PARIS (AFP) Dec 28, 2005
French President Jacques Chirac on Wednesday hailed the launch of the first test satellite of the Galileo navigation system as a key achievement for Europe's space industry.
"Space is an essential part of the great European project," Chirac said in a statement, voicing his "great satisfaction" at the successful deployment of the GIOVE-A satellite from Baikonur in Kazakhstan on Wednesday.
"This new success for Europe's space industry comes on the heels of the fifth successful launch of an Ariane rocket this year, from the Kourou Space Centre in Guiana," Chirac said.

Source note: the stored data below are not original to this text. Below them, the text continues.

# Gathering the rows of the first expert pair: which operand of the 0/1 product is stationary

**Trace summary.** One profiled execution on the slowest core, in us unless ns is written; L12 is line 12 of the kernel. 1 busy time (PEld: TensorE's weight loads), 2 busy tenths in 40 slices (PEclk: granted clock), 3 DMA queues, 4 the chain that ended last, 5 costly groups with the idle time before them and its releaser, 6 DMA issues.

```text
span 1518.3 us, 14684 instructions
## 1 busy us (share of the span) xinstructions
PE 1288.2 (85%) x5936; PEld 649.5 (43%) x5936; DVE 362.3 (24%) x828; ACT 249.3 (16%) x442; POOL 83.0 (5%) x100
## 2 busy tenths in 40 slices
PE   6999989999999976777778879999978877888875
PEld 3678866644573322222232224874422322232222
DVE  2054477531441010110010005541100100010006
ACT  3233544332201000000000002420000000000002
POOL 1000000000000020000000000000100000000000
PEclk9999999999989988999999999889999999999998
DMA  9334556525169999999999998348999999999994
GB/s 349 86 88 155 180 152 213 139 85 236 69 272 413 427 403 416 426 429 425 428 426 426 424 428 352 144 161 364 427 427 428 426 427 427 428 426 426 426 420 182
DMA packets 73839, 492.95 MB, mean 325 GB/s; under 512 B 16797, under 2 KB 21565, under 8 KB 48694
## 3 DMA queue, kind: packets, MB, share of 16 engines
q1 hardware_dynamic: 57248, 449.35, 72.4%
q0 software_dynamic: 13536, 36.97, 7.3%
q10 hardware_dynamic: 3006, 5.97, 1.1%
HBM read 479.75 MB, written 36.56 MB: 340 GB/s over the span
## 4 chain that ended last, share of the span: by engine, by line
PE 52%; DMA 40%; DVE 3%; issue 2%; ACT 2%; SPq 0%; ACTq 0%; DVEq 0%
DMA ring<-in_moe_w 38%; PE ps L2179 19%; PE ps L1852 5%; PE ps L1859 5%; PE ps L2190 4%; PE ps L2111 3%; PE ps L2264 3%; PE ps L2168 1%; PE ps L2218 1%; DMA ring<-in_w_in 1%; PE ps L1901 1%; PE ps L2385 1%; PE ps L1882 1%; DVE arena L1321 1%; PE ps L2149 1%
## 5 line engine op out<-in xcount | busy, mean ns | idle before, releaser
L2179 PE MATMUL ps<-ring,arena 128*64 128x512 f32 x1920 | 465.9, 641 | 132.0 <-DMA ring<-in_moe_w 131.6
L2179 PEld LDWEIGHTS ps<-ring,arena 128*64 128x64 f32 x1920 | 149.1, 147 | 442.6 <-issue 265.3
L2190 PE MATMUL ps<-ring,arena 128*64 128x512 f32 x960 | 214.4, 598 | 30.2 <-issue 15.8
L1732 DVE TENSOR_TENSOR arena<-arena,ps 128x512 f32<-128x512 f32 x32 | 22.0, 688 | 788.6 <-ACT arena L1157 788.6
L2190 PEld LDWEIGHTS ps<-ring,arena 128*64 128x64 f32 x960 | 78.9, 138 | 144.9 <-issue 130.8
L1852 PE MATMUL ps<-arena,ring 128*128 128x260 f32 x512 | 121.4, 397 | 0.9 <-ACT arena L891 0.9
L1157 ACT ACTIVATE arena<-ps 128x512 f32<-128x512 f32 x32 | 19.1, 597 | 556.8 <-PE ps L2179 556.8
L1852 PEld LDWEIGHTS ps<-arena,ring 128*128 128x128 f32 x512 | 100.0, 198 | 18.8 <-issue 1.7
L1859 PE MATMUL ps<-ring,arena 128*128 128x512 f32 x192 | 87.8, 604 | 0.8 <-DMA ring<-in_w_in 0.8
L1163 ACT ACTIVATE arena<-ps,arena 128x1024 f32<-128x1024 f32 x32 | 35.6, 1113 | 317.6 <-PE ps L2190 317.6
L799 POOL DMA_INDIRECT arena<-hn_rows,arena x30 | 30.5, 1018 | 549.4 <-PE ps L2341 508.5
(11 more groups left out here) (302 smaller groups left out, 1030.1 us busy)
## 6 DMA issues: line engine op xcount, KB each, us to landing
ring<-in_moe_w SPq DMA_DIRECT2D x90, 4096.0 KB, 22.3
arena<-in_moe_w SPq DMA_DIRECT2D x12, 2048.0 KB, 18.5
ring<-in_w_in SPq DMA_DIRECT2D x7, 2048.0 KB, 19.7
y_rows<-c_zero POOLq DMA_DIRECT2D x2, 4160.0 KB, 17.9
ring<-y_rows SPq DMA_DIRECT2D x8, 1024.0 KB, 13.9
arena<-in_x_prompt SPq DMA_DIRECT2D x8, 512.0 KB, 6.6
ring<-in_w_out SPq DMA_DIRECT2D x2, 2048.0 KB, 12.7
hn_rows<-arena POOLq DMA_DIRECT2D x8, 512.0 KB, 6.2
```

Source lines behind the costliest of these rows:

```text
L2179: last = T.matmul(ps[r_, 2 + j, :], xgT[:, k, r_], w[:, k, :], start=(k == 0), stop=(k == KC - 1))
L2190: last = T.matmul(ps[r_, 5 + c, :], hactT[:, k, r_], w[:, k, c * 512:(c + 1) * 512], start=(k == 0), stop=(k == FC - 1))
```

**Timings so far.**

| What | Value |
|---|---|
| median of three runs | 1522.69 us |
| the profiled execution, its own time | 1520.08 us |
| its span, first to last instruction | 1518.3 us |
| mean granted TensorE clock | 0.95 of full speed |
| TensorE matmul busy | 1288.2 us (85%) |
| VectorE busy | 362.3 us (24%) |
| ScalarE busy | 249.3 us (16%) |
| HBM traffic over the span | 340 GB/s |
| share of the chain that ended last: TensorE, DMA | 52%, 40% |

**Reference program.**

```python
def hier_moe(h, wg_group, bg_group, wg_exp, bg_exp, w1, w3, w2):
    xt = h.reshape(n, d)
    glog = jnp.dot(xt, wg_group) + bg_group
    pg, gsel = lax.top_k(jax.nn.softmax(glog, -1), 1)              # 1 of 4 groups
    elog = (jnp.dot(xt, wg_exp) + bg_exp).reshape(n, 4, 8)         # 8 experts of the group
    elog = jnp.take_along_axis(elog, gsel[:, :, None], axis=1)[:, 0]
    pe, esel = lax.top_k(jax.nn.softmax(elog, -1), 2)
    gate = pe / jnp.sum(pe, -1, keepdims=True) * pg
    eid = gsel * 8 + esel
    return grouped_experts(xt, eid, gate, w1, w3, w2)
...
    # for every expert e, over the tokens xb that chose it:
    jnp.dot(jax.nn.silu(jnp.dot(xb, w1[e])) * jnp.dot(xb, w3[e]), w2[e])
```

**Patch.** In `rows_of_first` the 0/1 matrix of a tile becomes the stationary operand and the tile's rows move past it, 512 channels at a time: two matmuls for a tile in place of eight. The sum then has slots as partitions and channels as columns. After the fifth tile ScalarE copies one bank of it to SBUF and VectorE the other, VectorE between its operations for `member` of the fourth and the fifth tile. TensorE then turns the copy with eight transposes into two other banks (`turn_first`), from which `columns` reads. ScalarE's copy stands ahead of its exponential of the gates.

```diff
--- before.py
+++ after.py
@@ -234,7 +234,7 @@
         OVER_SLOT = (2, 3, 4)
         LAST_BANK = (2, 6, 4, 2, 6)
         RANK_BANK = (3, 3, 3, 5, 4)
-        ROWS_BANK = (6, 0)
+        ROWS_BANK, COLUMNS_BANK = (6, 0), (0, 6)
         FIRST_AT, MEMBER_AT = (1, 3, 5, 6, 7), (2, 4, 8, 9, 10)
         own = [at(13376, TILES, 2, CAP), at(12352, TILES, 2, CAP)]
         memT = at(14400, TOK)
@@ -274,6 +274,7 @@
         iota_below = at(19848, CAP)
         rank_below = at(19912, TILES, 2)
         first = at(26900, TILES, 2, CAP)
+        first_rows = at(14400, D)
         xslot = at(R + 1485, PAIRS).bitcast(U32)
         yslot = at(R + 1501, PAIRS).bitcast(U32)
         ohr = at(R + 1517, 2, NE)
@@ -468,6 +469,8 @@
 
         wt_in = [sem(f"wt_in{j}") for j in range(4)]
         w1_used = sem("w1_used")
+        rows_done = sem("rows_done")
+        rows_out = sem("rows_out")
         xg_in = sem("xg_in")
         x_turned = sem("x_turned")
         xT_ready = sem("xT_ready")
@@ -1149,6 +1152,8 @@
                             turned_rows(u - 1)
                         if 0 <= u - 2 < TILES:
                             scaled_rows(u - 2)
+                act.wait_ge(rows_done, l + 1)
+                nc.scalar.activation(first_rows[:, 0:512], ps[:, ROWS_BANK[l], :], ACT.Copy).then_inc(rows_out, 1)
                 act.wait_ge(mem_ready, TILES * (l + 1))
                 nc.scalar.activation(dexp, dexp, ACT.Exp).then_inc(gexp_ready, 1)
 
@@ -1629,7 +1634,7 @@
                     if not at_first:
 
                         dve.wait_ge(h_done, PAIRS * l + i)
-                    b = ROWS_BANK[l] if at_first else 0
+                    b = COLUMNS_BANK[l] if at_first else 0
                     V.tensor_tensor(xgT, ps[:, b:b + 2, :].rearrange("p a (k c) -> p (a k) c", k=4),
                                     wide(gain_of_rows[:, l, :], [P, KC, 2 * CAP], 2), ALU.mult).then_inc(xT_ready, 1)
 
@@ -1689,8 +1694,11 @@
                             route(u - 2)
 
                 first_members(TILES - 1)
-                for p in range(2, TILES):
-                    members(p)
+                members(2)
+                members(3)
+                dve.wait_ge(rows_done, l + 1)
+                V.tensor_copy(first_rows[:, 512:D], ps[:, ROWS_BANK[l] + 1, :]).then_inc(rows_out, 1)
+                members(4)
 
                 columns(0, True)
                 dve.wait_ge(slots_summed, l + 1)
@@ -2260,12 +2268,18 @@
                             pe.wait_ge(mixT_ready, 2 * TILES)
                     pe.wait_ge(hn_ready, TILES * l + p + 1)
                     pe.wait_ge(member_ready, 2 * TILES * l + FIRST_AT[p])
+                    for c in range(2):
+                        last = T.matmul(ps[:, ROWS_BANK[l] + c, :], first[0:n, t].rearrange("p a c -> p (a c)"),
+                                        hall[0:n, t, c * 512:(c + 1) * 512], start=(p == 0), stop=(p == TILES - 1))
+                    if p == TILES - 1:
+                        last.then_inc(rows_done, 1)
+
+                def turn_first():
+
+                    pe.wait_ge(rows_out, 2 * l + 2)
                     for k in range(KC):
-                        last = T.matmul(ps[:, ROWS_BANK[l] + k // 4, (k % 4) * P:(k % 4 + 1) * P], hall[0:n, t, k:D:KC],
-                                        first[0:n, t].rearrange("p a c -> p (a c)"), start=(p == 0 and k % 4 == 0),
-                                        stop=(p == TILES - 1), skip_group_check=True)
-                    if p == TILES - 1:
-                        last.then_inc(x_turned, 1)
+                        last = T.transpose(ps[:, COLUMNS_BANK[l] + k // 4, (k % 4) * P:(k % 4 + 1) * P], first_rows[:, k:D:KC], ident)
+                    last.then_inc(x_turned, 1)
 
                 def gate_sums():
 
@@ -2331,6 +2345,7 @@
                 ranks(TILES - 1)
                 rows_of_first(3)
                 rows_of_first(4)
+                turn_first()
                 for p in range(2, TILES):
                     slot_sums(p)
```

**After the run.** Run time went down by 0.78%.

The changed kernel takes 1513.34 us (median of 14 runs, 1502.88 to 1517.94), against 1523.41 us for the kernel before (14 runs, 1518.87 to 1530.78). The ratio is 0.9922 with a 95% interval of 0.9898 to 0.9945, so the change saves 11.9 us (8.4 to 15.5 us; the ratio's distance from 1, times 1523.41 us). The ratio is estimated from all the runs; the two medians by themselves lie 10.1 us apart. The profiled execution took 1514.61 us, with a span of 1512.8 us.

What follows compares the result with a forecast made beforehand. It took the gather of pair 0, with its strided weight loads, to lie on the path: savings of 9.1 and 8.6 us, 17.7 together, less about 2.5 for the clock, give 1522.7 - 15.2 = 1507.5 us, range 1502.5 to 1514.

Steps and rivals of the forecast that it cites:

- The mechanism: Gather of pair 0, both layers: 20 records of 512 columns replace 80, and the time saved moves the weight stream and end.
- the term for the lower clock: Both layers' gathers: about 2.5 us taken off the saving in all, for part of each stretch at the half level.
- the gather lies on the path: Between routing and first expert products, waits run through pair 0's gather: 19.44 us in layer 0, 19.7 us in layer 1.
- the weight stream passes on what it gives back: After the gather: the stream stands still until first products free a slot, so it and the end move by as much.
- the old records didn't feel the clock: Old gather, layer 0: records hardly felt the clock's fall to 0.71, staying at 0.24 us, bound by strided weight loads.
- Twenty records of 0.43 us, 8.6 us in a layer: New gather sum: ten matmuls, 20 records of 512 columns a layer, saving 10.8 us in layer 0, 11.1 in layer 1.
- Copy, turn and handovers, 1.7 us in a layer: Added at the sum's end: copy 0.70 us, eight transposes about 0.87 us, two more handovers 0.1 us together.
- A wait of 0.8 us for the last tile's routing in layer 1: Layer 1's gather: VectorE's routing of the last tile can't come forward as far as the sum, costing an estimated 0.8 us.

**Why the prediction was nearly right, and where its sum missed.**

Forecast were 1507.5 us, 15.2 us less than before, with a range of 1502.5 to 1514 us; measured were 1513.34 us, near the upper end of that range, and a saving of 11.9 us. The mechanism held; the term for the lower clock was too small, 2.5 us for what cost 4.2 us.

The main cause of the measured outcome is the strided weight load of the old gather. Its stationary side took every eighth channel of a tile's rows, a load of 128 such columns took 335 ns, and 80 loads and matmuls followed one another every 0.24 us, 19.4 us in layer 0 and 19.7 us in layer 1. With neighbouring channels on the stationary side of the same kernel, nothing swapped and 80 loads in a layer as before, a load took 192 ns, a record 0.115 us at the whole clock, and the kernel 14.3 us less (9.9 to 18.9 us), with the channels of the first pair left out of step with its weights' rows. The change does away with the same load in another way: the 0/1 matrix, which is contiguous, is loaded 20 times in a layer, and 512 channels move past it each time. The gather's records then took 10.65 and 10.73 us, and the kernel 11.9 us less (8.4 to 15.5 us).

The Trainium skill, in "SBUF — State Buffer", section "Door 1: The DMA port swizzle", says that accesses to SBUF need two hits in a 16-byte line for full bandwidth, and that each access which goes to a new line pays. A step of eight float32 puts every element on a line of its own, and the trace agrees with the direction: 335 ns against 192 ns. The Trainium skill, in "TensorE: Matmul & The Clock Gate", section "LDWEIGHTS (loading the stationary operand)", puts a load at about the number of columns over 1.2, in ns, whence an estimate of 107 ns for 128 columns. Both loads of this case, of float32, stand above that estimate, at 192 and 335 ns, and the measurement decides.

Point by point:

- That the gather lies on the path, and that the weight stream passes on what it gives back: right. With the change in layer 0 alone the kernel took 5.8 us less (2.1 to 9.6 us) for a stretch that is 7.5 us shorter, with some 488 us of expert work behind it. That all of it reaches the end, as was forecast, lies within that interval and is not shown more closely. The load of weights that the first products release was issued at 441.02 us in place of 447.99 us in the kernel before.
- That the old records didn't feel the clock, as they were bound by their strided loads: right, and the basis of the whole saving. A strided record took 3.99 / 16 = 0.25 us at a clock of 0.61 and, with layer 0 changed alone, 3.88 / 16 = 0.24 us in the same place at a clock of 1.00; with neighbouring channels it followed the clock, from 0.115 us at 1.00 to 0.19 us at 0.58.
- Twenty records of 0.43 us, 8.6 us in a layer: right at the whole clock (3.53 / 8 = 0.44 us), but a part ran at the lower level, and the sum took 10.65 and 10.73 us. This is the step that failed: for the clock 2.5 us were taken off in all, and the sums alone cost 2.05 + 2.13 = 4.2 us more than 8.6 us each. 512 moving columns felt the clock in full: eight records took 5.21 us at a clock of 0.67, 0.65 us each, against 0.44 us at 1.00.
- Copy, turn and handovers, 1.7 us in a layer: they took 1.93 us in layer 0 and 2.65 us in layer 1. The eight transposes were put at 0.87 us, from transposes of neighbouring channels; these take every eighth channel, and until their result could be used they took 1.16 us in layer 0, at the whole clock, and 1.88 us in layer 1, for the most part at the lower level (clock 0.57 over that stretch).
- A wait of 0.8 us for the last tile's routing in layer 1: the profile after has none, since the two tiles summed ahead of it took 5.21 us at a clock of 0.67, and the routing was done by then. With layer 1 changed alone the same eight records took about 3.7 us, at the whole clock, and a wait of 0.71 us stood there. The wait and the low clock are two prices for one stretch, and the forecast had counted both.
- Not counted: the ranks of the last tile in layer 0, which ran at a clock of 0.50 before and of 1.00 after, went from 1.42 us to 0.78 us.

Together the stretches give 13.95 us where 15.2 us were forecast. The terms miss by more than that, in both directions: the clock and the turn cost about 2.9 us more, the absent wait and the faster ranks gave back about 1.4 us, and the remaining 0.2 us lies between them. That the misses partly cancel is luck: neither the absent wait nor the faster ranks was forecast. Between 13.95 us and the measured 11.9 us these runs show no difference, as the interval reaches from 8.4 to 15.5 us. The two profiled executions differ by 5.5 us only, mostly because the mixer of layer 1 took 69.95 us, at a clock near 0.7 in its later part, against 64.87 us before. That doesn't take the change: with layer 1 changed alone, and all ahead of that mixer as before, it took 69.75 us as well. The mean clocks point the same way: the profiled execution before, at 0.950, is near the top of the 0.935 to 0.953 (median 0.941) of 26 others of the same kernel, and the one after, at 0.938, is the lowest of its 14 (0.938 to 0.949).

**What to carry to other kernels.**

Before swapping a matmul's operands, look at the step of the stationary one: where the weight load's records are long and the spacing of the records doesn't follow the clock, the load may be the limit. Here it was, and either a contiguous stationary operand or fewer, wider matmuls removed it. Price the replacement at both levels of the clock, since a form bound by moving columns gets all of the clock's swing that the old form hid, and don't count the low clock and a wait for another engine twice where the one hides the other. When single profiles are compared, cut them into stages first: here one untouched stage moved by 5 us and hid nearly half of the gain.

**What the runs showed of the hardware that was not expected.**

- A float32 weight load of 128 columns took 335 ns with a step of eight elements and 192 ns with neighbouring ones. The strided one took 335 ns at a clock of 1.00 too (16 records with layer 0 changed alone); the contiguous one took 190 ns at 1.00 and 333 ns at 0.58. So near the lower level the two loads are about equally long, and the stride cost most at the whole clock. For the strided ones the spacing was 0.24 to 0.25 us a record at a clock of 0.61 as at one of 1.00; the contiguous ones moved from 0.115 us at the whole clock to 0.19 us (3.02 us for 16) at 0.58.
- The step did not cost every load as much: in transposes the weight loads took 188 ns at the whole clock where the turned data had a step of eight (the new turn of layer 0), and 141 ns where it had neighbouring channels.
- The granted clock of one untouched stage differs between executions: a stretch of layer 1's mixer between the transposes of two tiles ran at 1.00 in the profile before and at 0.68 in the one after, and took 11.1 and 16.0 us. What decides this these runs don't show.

"The European Space Agency has marked its 50th birthday with an exceptionally rich year," he added, also citing the success of the Huygens mission to Saturn's moon Titan and congratulating the entire ESA leadership.
The Galileo network, destined to provide a pinpoint-accurate navigational device, will allow Europe to gain strategic independence, as satellites have become indispensable for regulating air, maritime and automobile traffic.
It will both compete with and complement the US Global Positioning System (GPS), which was originally developed for military targeting and positioning.
The European system was the first to be designed for strictly civilian use and will cost an estimated 3.8 billion euros (4.5 billion dollars).
The GIOVE-A satellite will test equipment, including an atomic clock, ahead of future launches of satellites making up the network.